Un sujet, une question nous intéresse, un livre développe une thèse intéressante. Le mot intérêt, qu’on utilise dans un
sens très général a ses origines dans le monde des affaires : venant du latin « inter est » soulignant
une différence entre des éventualités , c’était un terme
juridique qui au moyen âge désignait le dédommagement accordé pour la
résiliation d’un contrat ou l’absence de revenu d’une somme d’argent
immobilisée. C’est plus tard que le sens du mot intérêt s’est étendu en
désignant plus généralement ce qui concerne une personne, puis ce qui retient
l’attention. On retrouve cette parenté de sens dans le désintérêt ou le
désintéressement qui sont des notions voisines de celle d’indifférence.

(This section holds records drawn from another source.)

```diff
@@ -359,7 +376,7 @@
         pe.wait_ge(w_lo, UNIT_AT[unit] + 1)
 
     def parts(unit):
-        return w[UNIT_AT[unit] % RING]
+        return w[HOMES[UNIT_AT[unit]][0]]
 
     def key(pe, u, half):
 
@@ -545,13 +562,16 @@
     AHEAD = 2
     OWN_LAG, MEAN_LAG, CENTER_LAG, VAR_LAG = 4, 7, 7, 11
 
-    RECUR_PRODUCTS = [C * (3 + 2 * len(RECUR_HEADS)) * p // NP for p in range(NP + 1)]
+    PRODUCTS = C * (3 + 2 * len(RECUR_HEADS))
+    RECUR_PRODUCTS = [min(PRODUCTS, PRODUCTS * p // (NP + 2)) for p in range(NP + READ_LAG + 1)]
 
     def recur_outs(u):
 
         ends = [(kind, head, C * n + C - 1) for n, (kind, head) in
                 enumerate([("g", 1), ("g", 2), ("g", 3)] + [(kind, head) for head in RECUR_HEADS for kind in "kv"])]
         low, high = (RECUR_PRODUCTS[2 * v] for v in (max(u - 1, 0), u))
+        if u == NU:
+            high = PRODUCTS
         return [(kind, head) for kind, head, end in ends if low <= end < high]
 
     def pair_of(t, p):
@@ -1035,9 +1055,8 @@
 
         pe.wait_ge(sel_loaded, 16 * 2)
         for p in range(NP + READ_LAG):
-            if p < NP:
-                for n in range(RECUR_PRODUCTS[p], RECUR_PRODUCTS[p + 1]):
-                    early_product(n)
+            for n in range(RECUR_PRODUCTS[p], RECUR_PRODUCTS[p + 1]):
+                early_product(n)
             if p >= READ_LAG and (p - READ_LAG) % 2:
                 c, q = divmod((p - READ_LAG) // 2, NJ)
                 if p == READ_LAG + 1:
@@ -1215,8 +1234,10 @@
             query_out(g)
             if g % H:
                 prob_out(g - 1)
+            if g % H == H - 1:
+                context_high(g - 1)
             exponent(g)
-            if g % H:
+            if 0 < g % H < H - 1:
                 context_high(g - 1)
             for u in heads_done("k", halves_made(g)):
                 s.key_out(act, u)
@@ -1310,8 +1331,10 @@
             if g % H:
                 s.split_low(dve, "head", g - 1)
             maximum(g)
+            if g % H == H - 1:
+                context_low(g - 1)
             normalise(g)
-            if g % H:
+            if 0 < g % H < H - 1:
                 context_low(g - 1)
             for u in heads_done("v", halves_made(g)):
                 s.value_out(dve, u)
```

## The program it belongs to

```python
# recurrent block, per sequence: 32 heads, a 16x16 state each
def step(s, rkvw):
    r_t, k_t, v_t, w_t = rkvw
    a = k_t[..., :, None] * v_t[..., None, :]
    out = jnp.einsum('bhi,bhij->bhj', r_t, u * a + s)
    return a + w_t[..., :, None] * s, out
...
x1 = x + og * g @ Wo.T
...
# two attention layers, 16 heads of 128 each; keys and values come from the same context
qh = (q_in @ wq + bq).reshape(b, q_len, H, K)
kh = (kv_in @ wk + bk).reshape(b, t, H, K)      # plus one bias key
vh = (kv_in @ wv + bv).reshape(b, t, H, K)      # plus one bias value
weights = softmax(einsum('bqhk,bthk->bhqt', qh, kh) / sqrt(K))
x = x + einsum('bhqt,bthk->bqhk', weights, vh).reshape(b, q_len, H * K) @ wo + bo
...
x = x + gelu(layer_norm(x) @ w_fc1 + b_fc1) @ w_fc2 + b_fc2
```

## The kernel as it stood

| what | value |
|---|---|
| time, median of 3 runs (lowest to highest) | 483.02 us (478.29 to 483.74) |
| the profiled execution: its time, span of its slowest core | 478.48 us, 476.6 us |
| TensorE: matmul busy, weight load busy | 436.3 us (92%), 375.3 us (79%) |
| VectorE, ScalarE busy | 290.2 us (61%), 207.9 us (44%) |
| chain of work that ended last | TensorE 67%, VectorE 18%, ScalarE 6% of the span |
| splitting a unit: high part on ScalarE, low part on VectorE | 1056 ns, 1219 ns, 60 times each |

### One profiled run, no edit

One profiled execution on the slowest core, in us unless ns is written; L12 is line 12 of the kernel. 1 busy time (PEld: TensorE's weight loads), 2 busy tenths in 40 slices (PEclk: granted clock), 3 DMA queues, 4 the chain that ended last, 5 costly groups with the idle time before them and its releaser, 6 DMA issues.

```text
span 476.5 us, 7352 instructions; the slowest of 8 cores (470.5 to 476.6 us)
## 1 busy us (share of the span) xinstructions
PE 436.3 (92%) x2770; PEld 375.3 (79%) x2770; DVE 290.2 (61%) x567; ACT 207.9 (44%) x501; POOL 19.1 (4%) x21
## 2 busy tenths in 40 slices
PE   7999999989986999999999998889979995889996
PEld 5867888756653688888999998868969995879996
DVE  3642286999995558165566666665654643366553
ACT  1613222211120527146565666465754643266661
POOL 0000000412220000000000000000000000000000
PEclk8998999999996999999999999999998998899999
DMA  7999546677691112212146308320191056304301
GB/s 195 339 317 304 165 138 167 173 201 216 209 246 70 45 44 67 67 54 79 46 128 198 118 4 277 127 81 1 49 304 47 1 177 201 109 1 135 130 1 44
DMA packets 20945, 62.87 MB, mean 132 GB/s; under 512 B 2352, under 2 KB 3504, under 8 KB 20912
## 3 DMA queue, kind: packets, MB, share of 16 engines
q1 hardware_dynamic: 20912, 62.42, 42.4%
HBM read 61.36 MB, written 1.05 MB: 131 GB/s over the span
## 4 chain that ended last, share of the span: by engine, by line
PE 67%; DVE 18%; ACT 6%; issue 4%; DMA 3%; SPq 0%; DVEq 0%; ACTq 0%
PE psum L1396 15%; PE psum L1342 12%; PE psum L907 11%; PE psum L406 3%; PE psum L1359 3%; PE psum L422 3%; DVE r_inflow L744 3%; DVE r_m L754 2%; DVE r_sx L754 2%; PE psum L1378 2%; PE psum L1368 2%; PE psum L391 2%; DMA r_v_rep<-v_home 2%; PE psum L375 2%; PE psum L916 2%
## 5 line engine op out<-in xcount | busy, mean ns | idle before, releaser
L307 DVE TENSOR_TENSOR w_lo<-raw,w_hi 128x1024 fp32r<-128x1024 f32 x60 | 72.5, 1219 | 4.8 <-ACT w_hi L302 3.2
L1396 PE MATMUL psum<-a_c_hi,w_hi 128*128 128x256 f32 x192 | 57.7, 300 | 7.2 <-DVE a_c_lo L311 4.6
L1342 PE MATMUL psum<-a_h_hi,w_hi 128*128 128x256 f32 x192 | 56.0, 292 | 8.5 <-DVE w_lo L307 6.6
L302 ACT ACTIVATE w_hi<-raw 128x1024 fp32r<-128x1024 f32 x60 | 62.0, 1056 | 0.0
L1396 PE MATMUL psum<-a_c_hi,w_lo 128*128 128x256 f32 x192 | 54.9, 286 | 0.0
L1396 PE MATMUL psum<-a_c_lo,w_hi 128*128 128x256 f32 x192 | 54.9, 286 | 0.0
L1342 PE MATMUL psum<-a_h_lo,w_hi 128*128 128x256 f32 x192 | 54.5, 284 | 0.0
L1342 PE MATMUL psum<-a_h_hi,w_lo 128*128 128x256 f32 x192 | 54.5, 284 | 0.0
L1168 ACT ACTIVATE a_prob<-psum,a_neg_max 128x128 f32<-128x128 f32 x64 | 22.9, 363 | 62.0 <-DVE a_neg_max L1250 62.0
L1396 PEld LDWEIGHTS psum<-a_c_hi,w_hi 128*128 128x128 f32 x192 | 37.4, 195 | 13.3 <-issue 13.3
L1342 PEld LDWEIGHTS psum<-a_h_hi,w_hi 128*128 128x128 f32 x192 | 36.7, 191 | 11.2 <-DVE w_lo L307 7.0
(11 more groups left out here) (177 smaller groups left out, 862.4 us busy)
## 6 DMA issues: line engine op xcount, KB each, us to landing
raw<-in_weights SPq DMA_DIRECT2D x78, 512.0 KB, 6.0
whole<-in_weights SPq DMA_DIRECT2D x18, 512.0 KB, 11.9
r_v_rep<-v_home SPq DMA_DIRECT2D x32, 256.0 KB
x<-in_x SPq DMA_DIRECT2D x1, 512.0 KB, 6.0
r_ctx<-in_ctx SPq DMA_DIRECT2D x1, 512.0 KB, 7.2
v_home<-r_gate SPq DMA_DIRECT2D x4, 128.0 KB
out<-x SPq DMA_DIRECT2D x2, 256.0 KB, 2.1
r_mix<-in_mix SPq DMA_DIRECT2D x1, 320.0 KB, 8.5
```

Malgré ce sens devenu très général (donc très neutre) de
l’intérêt notre époque voit le retour du sens financier originel sous l’emprise croissante de la vision économiste:
aujourd’hui, serait surtout digne d’intérêt ce qui est susceptible de rapporter
de l’argent, ce qui attire les « investisseurs ». On voit ainsi des
activités parfois très futiles comme les jeux de ballon ou les jeux vidéo
susciter l’intérêt de décisionnaires très sérieux attirés par les profits
potentiels. De même, la survalorisation flagrante de certaines formes
d’« art » dont les « gestes » ou « créations »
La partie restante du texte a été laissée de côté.